Description of Materials for 1992 Senatorial Campaign

The ten feet of 1992 campaign records consist of campaign organization files, correspondence, Democratic Party information, financial records, persons files (including opposition research), publicity files, strategy files, topical files, and voter research activities (including polling).

The campaign organization records include schedules, staff notebooks and memos, and the files of Andy Brack, campaign spokesman and press contact, and Tom Mullikin, campaign manager. Financial Records include standard campaign budget information, as well as contact lists, divided by group (mayors and county council chairs, for example) and by county, and an extensive run of folders detailing fundraising events and rallies going back to March, 1991.

The amount of opposition research collected exploded in this campaign. The persons files include over two feet of information on Hartnett, including extensive background research into Hartnett's personal finances and life in general and his stance on a number of issues like workfare, product liability, and health care. Hartnett's files also include information on Hartnett's research on Hollings. Of interest is a transcript of the testimony Hartnett gave in the Leach vs. Westvaco Development Corporation in 1992.

Publicity files provide an in-depth view of the strategies and tactics employed to mold the candidate's image and obtain favorable press coverage. Of note in the strategy files are the Coordinated Campaign files, which outline the South Carolina Democratic Party's strategy for 1992, and the weekly updates on the campaigns.

Topical consists of Hollings' stances on the issues of the campaign such as budget, Gramm-Rudman-Hollings, Hugo, textiles, and trade. The FEMA folder involved Hollings' response to the (as he saw) poor performance of the Federal Emergency Management Agency in responding to Hurricane Hugo. 1992's Hurricane Andrew, in Florida, rekindled this issue. Included also is a lengthy booklet, 'Issues Guide,' compiled by Hollings' staff with outlines of the Senator's positions on numerous issues.

This campaign saw a surge in voter research by the campaign. Several polls, surveys, and analyses are included in Voter Research, including 5 books of 'South Carolina Precinct Analysis' and 'A Survey of Attitudes Among Voters in South Carolina,' eight notebooks with results from surveys conducted from June, 1991, to October, 1992. The files between the 1992 and 1998 elections consist mainly of Democratic Party files. Of interest are the files from the 1996 National Convention and information on 'precinct targeting' in South Carolina. In preparation for the 1998 campaign, several surveys were completed in five districts.


  • 1992 (defeated Tommy Hartnett in the general election)
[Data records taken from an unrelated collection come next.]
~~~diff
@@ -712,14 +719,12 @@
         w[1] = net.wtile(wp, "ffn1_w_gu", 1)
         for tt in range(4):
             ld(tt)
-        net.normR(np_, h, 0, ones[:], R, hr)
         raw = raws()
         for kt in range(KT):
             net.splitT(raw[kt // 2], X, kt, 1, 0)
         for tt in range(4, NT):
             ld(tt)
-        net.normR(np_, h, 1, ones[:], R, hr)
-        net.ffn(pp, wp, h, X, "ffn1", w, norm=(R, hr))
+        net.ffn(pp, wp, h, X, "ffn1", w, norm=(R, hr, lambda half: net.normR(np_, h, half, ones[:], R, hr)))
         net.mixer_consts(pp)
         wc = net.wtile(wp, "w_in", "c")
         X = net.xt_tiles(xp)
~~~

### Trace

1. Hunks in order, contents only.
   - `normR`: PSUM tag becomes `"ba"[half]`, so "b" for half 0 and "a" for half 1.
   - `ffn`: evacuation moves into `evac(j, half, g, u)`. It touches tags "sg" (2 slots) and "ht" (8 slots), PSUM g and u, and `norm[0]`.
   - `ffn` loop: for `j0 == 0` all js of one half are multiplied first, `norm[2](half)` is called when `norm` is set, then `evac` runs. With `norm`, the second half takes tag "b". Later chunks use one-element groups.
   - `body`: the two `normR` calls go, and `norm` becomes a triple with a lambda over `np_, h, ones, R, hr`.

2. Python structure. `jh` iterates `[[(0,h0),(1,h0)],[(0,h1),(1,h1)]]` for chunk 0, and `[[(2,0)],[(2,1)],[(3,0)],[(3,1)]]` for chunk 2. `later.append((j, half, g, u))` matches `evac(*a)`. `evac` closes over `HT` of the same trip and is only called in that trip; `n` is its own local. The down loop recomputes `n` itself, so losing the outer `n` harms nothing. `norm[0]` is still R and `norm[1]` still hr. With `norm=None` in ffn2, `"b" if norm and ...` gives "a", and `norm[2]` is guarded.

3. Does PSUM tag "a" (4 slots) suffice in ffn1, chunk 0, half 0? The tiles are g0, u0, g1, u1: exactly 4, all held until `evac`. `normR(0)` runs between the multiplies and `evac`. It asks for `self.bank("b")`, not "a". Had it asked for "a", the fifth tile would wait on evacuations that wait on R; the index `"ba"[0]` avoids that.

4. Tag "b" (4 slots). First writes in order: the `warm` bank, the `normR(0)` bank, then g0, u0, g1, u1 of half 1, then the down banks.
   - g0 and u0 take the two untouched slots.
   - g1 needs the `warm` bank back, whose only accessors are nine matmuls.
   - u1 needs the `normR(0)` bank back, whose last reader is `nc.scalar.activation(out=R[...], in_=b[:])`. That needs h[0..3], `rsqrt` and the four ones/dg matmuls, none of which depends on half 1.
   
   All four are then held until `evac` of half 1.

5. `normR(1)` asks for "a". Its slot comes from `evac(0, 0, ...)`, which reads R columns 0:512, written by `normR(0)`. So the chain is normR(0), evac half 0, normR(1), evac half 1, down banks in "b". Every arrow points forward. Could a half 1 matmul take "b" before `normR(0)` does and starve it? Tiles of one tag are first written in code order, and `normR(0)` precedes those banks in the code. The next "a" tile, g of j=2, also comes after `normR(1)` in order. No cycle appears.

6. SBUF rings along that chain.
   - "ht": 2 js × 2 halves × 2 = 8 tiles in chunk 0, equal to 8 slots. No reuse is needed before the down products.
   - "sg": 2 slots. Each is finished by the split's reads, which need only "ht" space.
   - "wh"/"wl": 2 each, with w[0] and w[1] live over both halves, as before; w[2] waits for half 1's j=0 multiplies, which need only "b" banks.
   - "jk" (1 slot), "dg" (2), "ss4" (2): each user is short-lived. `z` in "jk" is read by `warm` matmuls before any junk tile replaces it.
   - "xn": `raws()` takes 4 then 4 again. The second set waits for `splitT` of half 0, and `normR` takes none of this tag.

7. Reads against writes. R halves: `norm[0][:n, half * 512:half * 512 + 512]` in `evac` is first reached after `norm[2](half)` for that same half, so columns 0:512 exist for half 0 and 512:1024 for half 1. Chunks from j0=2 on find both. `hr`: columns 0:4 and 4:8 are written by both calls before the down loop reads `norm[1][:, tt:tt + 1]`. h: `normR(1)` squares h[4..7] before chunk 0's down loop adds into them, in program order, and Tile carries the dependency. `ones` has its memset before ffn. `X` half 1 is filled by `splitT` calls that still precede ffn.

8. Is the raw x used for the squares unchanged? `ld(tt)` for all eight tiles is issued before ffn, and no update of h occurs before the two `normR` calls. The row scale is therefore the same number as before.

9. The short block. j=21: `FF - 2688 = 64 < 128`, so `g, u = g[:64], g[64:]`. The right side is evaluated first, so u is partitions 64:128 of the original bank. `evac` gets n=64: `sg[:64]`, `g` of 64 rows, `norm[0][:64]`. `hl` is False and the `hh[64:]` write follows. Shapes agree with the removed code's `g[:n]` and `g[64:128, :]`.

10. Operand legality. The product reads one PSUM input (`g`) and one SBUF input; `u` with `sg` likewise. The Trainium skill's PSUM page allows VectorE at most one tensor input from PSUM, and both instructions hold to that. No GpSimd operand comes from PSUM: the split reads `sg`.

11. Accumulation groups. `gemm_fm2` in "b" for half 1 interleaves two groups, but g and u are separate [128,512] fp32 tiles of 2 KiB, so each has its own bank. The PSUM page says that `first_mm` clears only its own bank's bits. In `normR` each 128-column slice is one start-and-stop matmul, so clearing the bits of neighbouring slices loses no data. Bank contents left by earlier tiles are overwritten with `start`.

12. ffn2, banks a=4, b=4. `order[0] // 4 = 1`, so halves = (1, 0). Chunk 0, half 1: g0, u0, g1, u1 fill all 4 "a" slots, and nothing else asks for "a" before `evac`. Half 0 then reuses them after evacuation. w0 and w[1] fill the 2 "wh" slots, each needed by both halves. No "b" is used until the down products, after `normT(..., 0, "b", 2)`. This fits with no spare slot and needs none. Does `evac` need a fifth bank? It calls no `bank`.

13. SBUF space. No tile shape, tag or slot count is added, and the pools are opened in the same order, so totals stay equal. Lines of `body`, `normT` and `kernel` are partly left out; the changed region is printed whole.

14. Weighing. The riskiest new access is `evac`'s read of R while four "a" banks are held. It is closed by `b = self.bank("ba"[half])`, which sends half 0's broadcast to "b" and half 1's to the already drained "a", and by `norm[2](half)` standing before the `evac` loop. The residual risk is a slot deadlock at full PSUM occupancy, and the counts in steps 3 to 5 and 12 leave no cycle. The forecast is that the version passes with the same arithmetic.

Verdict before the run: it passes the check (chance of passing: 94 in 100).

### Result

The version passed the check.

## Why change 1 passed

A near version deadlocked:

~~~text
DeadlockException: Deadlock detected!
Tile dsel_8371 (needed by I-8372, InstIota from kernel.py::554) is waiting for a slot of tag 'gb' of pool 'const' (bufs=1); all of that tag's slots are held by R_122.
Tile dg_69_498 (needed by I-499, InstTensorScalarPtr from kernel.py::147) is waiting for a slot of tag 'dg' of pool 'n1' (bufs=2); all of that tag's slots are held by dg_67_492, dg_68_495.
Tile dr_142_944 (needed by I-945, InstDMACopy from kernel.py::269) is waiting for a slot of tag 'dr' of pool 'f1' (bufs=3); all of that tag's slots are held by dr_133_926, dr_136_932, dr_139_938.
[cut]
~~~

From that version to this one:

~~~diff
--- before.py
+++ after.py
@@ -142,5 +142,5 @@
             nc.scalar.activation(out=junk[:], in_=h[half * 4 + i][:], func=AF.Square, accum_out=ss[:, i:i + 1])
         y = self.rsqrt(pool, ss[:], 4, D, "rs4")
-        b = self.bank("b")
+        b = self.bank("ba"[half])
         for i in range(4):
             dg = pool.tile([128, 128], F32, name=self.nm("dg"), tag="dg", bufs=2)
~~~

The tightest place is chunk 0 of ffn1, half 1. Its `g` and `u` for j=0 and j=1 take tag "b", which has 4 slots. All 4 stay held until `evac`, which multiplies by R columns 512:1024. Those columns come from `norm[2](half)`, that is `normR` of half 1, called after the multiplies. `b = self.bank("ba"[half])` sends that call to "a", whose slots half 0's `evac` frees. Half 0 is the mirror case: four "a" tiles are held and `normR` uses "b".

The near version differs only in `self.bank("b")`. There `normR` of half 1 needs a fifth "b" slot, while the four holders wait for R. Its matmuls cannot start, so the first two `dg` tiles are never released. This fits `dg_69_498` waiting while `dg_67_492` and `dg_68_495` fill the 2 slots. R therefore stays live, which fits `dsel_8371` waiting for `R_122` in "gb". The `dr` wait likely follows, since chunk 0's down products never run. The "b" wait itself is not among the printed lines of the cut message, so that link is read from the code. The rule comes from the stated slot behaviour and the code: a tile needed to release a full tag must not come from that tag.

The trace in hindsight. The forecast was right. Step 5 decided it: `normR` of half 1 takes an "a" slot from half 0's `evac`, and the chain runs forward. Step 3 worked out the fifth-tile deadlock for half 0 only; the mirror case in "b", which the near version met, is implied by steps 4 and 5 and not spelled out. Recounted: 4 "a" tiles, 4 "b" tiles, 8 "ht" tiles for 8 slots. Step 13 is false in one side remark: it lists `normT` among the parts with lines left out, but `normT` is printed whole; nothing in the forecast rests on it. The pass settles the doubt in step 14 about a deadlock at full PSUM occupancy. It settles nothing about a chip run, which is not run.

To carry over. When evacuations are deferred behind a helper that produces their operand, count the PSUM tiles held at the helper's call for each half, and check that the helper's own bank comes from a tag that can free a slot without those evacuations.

From the Collection: 800 Linear Feet

Biographical Note

Campaign for U.S. Senate, 1992

In 1992, Senator Hollings withstood a fierce challenge from Mt. Pleasant realtor and former Republican congressman Tommy Hartnett. A seasoned politician, Hartnett had served in the South Carolina House, 1965-1973, and Senate, 1973-1980, and the U.S. House of Representatives, 1980-1986. In 1986, Hartnett mounted an unsuccessful bid to become South Carolina's first Republican Lieutenant Governor since Reconstruction. Hartnett won the right to oppose Hollings in the general election by defeating Charlie Thompson, an instructor at Greenville's Trident Technical College, in the Republican primary.

An increasingly conservative South Carolina electorate and fervent anti-incumbency sentiment combined to make Hollings a prime target for GOP strategists in 1992. As early as June, 1991, political analysts at Cook and Company rated his seat a "toss-up." By May, 1992, the Rothenberg Report, citing the Senator's "weak poll numbers and...credible opponent," labeled him "highly vulnerable."

Three elements of a vigorous Hollings' campaign were instrumental in helping him meet Hartnett's challenge and win reelection while incumbents across the country were thrown out of office. First, he ran a strong advertising campaign which began very early in the race. Second, he was able define Hartnett as "Washington's candidate," and mute his opponent's vitriolic attacks. Third, he out raised and out spent Hartnett throughout the campaign.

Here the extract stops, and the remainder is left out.